Later this fall at Tahoma High, they might refer to it as The Drive.
Staring at a 3rd-and-20 with nothing but 90 yards of green and two minutes in front of him, Tahoma quarterback Heyden Johnson took a deep breath, relaxed and went to work at Maxwell Stadium last Friday night.
The 6-foot-3 senior then calmly delivered, completing four consecutive passes, culminating in a 20-yard game-winning touchdown strike to Chris Marangon with 33 seconds remaining on the clock, to give the Bears an improbable 21-17 South Puget Sound League North Division victory against Auburn Riverside.
“That was one of the sweetest things we’ve done as a team,” said Johnson, who finished the night 9 of 16 for 178 yards and the one touchdown.
Sweet might not suffice in summing up win for the Bears (2-0) against the Ravens (1-1). Auburn Riverside had a huge advantage in time of possession (31:26 to 16:34) and appeared well on its way to the win after running back Jake Pele punched in a 5-yard touchdown run with 3:37 to play.
“(Tahoma) was able to dig a little deeper tonight,” lamented Auburn Riverside coach Bob Morgan, whose team simply ran out of gas in the fourth quarter. “We played a hard game, but they deserved this one right now.”
For three quarters at least, it was the Ravens who likely deserved the win. Tahoma didn’t have much of an answer for Pele, a bulldozing, 6-foot-3, 245-pound running back, and spent most of the first 36 minutes on defense.

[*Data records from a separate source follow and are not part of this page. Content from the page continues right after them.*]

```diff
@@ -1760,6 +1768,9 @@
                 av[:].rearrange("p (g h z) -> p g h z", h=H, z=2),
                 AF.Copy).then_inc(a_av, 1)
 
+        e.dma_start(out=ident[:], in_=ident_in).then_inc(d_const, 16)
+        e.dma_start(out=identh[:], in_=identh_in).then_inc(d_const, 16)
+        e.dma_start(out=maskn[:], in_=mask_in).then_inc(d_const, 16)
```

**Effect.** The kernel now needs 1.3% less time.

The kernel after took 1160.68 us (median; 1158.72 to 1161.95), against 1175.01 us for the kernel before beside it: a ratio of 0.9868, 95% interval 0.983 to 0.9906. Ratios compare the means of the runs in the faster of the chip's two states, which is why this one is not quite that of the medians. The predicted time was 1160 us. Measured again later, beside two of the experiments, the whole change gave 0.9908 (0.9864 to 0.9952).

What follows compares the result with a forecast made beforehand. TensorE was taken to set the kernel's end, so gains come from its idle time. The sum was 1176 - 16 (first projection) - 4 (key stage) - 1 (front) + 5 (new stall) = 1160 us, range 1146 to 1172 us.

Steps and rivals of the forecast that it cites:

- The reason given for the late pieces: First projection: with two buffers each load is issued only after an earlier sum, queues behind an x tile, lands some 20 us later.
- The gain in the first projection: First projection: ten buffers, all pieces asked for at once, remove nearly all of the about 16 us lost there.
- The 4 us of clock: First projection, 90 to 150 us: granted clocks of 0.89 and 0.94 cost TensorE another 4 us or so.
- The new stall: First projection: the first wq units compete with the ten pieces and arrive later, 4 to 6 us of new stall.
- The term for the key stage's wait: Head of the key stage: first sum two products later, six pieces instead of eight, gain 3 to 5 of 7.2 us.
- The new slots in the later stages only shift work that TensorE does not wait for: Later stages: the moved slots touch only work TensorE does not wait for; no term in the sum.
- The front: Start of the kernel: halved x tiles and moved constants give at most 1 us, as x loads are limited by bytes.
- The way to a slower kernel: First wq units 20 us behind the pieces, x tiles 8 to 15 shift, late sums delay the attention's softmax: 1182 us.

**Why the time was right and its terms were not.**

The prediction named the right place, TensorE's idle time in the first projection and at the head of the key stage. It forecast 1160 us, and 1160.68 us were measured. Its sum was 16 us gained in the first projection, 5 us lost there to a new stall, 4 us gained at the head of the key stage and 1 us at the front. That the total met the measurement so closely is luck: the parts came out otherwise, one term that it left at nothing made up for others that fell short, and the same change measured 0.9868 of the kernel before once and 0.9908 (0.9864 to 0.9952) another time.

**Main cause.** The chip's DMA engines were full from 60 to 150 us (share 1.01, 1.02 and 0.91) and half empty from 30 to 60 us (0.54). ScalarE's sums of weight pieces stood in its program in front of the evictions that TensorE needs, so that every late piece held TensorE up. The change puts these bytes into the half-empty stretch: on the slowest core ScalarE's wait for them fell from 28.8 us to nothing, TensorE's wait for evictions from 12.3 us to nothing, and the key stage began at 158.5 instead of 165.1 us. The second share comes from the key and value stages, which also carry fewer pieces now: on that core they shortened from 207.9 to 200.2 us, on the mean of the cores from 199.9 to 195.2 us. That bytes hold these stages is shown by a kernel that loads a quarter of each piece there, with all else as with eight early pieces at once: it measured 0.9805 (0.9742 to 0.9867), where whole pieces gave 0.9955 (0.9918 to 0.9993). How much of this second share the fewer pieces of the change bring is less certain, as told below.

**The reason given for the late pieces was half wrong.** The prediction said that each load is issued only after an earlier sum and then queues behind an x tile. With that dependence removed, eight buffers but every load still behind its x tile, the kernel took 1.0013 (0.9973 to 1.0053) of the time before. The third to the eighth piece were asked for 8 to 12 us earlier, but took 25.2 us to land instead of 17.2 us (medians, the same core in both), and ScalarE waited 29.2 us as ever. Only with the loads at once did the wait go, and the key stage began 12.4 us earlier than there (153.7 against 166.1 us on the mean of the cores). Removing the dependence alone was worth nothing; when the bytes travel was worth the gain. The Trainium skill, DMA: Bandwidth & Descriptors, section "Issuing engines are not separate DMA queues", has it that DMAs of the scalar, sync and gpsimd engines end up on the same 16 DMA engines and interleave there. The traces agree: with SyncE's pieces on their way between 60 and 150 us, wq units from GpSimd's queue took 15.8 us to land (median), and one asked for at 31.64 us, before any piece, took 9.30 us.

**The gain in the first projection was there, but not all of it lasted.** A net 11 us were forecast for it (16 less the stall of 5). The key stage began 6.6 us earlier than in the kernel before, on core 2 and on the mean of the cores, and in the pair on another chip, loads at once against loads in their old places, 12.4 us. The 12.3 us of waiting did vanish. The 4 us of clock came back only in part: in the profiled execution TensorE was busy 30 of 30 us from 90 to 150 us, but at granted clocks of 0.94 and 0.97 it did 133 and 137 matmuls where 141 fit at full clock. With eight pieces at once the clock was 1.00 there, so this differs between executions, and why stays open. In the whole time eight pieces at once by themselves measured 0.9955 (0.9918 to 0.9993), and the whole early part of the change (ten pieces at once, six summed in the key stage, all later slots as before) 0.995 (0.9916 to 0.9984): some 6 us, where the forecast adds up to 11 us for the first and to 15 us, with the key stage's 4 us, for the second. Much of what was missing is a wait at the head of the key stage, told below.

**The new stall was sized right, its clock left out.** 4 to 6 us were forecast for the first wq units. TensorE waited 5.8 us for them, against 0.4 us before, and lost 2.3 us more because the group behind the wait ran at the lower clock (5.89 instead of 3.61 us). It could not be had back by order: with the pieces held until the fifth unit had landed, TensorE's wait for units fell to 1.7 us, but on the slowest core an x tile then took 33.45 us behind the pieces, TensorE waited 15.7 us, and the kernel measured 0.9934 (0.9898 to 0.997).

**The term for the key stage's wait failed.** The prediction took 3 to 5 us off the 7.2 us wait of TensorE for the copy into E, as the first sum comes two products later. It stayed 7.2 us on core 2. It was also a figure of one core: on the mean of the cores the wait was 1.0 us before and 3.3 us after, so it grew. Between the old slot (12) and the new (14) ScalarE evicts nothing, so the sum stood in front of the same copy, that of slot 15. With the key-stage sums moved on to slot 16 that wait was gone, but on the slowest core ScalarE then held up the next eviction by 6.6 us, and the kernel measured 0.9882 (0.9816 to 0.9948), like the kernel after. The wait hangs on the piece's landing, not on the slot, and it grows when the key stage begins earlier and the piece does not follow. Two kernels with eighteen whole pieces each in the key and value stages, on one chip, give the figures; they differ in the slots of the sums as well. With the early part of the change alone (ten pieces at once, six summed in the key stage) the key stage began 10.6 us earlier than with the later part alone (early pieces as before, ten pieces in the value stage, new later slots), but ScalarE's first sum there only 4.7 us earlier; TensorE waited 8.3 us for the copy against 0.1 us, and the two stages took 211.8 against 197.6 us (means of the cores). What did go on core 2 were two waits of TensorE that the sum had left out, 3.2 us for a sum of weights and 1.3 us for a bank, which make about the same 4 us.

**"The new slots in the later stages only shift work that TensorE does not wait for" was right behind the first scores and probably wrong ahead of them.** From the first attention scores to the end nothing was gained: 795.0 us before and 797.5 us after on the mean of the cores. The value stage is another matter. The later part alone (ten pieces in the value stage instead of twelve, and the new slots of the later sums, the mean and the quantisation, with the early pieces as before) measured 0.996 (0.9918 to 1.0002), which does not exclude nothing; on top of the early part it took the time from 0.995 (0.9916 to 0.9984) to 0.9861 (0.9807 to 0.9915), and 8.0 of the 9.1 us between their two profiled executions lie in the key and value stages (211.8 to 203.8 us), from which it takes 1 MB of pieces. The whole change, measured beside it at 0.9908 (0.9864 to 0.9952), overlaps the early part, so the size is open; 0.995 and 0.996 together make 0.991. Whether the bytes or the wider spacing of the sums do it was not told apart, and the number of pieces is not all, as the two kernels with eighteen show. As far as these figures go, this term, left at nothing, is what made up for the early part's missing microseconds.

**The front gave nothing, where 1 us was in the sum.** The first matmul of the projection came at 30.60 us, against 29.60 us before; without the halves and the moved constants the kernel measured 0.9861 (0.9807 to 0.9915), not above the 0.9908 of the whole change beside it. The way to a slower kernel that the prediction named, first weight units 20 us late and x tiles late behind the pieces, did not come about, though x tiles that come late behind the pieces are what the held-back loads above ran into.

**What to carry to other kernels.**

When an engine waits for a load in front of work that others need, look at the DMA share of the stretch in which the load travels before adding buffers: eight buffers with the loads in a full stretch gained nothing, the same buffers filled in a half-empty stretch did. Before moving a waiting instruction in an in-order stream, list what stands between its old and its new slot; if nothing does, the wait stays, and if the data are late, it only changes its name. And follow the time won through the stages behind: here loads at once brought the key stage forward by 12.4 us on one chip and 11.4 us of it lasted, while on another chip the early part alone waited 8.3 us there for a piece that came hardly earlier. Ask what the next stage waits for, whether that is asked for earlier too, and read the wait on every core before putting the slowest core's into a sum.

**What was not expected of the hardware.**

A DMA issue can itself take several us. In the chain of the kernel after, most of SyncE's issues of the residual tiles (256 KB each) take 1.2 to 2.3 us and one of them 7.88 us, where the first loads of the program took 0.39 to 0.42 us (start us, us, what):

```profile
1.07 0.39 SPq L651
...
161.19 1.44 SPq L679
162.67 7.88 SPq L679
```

“We had it,” said Pele, who finished with a game-high 133 yards and two touchdowns on 23 carries. “They just had a little more gas in the tank, I guess.”
Though Tahoma took the initial lead on a 58-yard touchdown run by Marangon with 1:58 remaining in the first quarter, it was the Ravens who took a certain level of confidence and momentum into the half, tied at 7-7.
Part of the reason for that was Pele’s 1-yard touchdown run that ended the second quarter. The other part of the equation was that Auburn Riverside was controlling the line of scrimmage and ran 24 plays in the second quarter to Tahoma’s six.
As good as the Ravens felt at the time, however, they likely could have done more damage. But they came up empty-handed after a 19-play, 67-yard drive took 9:47 off the clock.
The Ravens used that same methodical approach to open the third quarter, eating up nearly eight minutes on a 15-play drive that culminated in a 37-yard field goal by Tyson Sykes, giving AR its first lead, 10-7.
Tahoma’s Marangon responded midway through the fourth, splitting a seam on the left side and bolting 32 yards for a touchdown and a 14-10 Bears lead.
Three minutes later, Auburn Riverside was able to regain the lead, thanks to a Tahoma miscue. Bears running back Kurt LaFranchi mishandled a high pitch from Johnson at the Tahoma 7. Sykes swooped in for the fumble recovery that led to Pele’s second score of the night, a 5-yard burst up the middle, giving Auburn Riverside a 17-14 lead with 3:37 left.
Then, after getting sacked on consecutive plays and being flagged on the third – all of which dropped Tahoma back to its own 10-yard line _ Johnson went to work. He escaped that 3rd-and-20 jam by hitting Marc Ragan on a sideline pattern, that got Tahoma just enough for a first down. Then, after a 4-yard burst by Josiah Anderson, Johnson found Cameron Balliet for 36 more yards. He finished off The Drive with consecutive completions to Marangon, the last of which the Tahoma wide receiver used every inch of his 5-foot-11 frame to reach over the end zone stripe for the game-winning score.
“I think it was a defining moment for (Johnson),” Tahoma coach Tony Davis said.
Marangon, who finished with 96 yards rushing and 47 receiving, agreed.
“Heyden, he’s always had the maturity to control a football team like he did tonight,” he said. “That really showed his true colors.”